Social practices changed

On our travels down to Florida, our mask-wearing clan seemed like more the exception than the rule. Everywhere we stopped, a few were wearing masks, but most weren’t. This was especially surprising when we got to Florida. We stopped at a crowded rest area where virtually nobody was wearing masks. “Tourists,” I thought, shaking my head. But the ambivalence to masks persisted when we arrived at our destination. Even some grocery store employees weren’t wearing masks (or had them “on” protecting their chin). Even though we were apprehensive about coming to the reigning epicenter of Covid-19, it seemed the locals reaction was a collective shoulder-shrug.

All of that changed, however, over the course of the month. Mask-wearing and social-distancing requirements increased weekly. By the time we left Florida, it was strange if we saw someone who wasn’t wearing a mask. In fact, many local municipalities started requiring them in public indoor spaces in the absence of a statewide mandate.

The road trip home was far different than the trip down. Where we were the mask-wearing exception a month previously, it was presently the norm. Masks are now the new reality everywhere (except for North Dakota). 

Life feels like it’s on hold

We can’t right now because…

We’ll have to wait until…

When it’s over, we’ll…

These have become such common statements that I feel like I should just have them on ready-repeat. There is so much of our regular lives that is absent. So much that we’d like to do that we just can’t right now because of Covid-19. That’s the current reality for everyone everywhere. Life just feels like it’s on hold.
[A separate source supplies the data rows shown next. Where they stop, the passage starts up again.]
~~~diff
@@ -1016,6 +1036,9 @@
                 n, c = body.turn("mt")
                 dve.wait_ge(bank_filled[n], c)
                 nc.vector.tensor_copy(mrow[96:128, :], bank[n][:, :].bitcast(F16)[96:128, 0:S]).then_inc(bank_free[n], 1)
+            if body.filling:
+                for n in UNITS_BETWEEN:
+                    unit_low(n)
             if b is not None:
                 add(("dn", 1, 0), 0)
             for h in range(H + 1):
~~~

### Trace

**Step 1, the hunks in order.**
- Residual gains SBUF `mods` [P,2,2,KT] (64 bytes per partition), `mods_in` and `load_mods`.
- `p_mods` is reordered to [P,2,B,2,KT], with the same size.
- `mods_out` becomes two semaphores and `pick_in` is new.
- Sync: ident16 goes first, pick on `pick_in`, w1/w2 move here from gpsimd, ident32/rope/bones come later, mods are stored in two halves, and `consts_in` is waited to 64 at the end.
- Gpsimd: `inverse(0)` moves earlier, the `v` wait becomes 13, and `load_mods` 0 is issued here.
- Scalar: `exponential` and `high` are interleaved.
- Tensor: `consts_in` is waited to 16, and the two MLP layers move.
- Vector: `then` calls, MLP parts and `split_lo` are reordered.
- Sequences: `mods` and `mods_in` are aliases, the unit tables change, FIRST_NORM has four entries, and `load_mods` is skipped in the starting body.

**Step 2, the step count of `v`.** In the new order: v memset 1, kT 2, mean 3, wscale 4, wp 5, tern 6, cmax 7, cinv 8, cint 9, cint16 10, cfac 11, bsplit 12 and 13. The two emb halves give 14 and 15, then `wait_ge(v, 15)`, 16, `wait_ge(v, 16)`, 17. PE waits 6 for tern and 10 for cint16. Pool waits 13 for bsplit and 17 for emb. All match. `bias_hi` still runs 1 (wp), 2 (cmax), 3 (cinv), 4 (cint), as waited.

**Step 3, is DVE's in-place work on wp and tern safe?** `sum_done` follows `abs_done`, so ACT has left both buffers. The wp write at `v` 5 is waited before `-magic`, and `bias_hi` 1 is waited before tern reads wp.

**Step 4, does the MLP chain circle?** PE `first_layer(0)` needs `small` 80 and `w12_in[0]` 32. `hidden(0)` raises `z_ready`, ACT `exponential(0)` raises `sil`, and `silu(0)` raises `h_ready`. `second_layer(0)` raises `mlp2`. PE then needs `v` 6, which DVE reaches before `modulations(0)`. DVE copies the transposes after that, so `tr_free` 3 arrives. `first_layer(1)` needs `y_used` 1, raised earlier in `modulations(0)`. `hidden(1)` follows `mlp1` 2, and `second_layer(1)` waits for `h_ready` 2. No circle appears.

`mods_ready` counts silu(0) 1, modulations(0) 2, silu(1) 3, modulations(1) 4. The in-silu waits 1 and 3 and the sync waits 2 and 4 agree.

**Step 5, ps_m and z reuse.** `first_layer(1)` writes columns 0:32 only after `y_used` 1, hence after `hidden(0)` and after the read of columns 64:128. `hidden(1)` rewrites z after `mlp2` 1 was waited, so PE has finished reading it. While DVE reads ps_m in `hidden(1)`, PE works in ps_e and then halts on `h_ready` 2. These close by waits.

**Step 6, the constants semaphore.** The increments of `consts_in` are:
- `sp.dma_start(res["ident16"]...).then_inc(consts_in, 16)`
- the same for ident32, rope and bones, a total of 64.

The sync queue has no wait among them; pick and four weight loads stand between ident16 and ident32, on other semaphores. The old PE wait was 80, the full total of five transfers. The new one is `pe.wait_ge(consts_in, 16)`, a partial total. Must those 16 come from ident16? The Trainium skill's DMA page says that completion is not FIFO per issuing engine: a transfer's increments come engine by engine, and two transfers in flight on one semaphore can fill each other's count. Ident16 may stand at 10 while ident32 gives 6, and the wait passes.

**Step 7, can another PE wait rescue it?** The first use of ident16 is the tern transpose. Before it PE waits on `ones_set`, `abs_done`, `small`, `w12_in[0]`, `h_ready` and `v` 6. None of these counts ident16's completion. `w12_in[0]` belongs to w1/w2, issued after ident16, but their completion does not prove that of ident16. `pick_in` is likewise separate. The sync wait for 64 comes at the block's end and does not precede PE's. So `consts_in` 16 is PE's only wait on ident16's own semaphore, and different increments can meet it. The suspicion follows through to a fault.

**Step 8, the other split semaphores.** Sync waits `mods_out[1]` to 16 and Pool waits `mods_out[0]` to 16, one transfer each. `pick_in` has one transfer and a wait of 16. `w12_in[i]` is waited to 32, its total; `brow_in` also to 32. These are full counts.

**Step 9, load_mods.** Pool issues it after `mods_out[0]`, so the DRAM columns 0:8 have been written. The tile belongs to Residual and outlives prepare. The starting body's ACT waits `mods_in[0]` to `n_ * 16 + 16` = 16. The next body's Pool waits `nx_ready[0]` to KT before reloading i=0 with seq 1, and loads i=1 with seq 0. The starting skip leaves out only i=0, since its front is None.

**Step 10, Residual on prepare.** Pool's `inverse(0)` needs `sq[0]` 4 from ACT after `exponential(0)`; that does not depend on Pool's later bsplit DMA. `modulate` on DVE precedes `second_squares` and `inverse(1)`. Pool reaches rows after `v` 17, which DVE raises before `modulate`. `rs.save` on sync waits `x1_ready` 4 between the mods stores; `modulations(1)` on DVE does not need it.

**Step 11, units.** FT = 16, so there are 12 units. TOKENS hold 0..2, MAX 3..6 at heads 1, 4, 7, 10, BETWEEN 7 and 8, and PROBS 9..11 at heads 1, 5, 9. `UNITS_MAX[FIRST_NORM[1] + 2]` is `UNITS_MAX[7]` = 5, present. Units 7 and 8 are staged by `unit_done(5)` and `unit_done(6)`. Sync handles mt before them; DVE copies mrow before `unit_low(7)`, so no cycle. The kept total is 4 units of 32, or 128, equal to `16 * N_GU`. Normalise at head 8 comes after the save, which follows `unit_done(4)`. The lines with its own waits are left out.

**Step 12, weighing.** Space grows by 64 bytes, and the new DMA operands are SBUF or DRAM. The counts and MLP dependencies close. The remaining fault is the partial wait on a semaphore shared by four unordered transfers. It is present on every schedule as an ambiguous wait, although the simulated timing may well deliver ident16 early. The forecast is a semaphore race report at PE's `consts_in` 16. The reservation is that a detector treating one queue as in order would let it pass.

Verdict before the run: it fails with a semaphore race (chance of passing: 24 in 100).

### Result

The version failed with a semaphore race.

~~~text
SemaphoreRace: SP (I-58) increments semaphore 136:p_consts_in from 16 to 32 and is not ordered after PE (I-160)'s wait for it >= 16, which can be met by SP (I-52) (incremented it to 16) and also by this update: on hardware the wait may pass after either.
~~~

In my normal everyday life I sometimes struggle with getting up in the morning when I’m tired (anyone?). The debate I often have in my head is whether I truly need rest or I’m just being lazy. No matter who wins that argument, the resulting consequences are always the same. The more often I choose to sleep in, the easier the decision becomes to sleep in each day until it’s no longer a conscious decision. I just automatically hit the snooze.

The Covid-era is starting to feel like we’re hitting the snooze button over and over again. We’re training ourselves to look for reasons why we can’t do something instead of looking for ways that we can. The outcome is that we just automatically hit the snooze on any possible idea, outing, or event that arises in our collective conversations.

We can’t right now because…

We’ll have to wait until…

When it’s over, we’ll…

We can’t life our lives on hold.

There is still so much to do and see! We just took a 37-day working vacation, traveling over 4,000 miles across 11 states, enjoying a tropical paradise in the midst of Covid-hell. Sure, we had to take a lot of precautions, adapt many of our practices, and amend much of our plans, but we still had a blast!

Quit hitting the snooze on life! Get out there and live!